Untuk itu, Forum Masyarakat Kesenian Jakarta meminta agar secepatnya dilakukan revisi terhadap Pergub No 64/2006 tersebut sebelum 24 April 2019. Hal ini karena masa bakti keanggotaan Dewan Kesenian Jakarta sekarang akan berakhir pada 24 April 2019.
Mereka juga meminta agar dalam pengisian keanggotaan Dewan Kesenian Jakarta tidak lagi dilakukan dengan menggunakan pergub itu, tetapi berdasarkan pergub yang baru hasil revisi.
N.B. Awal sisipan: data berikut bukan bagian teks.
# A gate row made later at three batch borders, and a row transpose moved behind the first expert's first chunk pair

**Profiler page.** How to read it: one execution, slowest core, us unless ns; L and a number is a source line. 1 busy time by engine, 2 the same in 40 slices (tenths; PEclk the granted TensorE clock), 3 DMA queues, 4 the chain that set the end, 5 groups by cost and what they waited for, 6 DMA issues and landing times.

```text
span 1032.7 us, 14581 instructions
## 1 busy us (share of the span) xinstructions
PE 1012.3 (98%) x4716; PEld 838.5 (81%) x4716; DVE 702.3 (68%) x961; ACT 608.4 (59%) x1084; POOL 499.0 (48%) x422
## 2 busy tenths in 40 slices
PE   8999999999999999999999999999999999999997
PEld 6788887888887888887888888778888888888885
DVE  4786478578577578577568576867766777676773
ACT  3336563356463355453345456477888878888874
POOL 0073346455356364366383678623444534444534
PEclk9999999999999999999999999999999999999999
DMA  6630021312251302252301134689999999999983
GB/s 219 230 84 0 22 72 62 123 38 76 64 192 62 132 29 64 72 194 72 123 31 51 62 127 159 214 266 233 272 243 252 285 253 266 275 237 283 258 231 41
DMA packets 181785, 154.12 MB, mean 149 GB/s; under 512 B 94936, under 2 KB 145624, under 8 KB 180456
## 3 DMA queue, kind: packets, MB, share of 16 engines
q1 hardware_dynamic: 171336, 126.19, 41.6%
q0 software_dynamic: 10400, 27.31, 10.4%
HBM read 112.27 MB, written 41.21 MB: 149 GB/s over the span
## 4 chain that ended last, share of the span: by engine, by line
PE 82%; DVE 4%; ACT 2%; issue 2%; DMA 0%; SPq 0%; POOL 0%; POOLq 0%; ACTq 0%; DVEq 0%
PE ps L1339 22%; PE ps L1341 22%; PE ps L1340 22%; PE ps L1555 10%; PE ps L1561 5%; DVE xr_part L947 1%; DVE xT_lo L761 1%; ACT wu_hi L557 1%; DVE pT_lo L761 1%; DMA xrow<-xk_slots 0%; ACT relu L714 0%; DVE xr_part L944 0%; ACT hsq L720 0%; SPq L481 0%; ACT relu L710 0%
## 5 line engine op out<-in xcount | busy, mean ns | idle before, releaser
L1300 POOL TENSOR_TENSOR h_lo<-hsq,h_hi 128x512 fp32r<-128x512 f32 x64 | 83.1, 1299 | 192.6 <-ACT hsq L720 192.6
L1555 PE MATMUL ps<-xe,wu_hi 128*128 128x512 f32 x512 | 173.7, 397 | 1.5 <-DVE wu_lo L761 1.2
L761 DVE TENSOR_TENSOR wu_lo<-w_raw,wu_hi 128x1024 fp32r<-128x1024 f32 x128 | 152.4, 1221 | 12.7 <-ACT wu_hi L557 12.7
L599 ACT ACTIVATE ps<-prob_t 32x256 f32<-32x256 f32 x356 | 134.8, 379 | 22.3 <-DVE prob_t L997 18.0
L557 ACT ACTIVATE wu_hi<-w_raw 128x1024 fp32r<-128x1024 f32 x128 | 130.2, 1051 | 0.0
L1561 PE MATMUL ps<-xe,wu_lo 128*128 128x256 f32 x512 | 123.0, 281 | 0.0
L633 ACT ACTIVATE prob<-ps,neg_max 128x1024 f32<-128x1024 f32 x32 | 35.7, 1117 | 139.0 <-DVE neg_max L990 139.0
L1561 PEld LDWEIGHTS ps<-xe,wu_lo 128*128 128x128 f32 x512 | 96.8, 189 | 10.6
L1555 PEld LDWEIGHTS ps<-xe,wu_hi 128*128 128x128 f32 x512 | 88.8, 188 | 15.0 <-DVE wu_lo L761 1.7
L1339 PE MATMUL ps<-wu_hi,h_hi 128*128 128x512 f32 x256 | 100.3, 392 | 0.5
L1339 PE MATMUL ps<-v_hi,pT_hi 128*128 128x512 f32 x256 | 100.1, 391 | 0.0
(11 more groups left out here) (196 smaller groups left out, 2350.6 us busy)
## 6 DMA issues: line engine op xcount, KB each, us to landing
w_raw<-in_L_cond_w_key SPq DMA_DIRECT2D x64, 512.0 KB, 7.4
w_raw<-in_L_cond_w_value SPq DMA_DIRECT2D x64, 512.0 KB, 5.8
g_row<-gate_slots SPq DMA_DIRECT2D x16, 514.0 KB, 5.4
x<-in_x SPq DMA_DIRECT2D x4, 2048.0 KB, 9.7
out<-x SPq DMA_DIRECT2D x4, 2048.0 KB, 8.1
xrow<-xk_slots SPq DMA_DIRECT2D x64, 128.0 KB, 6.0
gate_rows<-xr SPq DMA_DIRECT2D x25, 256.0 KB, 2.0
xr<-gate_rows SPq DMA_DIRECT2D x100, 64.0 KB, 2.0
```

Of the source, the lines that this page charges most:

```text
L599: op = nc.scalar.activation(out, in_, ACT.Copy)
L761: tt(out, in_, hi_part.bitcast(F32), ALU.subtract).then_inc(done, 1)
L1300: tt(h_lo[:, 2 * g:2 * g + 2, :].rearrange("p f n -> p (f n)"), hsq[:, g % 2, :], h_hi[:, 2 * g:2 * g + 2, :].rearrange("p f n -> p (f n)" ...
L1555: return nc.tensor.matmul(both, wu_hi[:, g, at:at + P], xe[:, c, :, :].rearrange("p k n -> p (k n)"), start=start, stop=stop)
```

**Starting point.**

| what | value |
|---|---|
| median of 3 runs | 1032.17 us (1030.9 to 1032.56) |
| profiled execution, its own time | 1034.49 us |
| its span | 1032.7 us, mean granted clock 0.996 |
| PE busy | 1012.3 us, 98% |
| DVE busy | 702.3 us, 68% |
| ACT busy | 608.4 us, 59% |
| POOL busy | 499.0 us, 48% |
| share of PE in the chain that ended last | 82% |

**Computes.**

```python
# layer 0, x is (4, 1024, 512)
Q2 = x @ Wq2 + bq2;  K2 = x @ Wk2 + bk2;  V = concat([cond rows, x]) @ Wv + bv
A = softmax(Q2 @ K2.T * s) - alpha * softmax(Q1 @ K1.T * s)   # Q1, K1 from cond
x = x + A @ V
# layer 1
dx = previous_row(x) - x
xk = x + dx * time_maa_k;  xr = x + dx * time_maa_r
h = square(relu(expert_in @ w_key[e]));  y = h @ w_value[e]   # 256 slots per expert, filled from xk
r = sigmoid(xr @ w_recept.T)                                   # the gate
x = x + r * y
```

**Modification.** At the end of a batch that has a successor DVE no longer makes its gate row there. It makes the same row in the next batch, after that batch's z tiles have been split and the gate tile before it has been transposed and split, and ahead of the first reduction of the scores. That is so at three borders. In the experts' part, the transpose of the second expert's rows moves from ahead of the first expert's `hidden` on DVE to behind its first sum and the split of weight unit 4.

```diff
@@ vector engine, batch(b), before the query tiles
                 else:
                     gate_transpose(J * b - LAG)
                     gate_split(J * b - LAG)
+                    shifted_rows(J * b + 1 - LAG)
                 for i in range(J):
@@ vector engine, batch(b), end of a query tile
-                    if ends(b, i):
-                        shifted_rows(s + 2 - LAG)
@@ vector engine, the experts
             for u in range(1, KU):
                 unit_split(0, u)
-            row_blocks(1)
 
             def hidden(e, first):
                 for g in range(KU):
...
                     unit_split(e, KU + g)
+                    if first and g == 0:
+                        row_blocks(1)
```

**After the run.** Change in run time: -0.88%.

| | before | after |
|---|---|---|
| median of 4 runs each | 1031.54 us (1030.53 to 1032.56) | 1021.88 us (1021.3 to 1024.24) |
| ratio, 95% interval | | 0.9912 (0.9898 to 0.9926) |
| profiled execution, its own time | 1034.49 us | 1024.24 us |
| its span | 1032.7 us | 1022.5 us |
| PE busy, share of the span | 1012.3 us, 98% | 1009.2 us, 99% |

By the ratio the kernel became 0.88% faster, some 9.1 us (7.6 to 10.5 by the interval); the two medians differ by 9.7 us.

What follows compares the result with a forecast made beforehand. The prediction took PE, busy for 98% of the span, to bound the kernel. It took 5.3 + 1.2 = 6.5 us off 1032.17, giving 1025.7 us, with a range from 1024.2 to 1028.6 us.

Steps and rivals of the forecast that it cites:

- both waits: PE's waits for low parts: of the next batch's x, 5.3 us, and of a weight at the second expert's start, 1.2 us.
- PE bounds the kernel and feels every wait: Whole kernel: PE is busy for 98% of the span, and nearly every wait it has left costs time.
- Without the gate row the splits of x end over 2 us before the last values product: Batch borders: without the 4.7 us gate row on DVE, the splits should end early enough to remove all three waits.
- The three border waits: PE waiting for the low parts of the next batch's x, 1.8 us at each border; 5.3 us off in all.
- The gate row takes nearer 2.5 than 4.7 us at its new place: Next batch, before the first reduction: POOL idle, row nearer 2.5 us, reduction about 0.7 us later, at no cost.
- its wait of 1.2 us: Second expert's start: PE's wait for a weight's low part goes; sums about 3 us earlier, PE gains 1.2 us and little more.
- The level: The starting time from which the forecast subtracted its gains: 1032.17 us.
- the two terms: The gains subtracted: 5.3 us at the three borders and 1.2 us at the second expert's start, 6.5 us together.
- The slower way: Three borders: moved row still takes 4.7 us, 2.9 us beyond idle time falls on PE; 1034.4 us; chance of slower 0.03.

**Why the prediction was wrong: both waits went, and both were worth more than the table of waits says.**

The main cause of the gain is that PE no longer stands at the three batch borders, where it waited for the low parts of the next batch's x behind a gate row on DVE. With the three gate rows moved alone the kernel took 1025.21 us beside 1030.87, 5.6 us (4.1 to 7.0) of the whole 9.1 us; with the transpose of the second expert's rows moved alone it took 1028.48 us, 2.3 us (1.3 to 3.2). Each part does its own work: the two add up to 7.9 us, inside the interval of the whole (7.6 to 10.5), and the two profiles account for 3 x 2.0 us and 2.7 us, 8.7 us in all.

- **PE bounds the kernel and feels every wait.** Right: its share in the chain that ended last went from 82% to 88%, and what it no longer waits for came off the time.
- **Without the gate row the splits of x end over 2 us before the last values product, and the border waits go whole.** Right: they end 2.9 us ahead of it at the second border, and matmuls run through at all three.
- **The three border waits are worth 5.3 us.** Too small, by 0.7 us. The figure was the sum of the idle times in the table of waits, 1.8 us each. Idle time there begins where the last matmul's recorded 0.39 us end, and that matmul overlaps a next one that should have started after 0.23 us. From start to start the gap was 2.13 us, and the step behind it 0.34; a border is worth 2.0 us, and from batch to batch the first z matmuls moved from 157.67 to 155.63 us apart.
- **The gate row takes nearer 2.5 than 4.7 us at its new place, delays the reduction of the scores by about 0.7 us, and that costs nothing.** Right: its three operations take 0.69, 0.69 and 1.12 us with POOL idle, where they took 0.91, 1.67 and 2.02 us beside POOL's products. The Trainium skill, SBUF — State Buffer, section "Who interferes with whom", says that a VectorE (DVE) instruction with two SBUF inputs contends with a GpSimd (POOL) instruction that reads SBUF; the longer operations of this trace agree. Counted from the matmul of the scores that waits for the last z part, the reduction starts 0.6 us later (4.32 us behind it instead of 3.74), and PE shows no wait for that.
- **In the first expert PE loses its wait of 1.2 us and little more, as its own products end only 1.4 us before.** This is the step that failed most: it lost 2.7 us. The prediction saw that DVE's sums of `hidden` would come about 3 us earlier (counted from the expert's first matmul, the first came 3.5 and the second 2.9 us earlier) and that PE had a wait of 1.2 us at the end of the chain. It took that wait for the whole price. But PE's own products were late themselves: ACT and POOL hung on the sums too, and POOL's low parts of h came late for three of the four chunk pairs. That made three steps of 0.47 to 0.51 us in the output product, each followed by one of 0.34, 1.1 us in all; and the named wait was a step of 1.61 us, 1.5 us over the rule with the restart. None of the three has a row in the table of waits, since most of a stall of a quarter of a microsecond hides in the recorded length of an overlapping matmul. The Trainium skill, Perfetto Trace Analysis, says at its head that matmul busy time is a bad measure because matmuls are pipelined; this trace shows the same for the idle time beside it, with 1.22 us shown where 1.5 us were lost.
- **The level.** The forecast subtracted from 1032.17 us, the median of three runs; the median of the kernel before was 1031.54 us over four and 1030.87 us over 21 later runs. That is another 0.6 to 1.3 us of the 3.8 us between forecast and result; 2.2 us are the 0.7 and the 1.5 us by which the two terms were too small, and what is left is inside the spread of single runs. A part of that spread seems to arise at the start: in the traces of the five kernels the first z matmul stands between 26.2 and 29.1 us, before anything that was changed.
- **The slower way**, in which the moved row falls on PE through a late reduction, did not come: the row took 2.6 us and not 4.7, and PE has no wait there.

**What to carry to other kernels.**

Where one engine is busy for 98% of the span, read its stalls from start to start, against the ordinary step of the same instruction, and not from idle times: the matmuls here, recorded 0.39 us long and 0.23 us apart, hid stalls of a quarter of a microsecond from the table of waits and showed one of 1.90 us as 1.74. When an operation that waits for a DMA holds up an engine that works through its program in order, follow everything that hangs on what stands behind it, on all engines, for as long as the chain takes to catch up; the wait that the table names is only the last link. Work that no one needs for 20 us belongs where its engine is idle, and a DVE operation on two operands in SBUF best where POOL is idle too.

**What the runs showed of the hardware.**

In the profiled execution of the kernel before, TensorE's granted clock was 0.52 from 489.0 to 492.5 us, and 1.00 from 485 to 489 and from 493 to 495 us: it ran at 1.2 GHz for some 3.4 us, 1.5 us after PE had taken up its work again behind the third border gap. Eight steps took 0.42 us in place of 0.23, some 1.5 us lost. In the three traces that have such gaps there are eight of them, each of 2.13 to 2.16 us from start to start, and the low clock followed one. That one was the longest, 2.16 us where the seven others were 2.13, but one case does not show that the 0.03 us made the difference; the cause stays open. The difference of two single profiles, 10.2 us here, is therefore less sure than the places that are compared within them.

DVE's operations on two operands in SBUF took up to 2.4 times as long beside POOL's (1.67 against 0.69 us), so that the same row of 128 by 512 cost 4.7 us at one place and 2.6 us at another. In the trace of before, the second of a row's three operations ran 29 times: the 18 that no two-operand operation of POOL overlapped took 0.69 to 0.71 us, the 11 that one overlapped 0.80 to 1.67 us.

Apabila hingga 24 April 2019 belum ada pengajuan rekomendasi dari Akademi Jakarta, Gubernur DKI Jakarta diminta agar mengeluarkan surat yang menyatakan Dewan Kesenian Jakarta periode sekarang bersifat demisioner sehingga untuk sementara tak mencairkan dana hibah.
Revitalisasi Taman Ismail Marzuki (TIM) yang dikukuhkan Gubernur DKI Jakarta pada 50 tahun TIM, akhir 2018, menetapkan anggaran Rp 446 juta dalam APBD DKI Jakarta 2018. Rinciannya, Rp 273 juta digunakan untuk pelayanan tim revitalisasi, sedangkan sisanya Rp 173 juga untuk peninjauan ulang rencana induk TIM.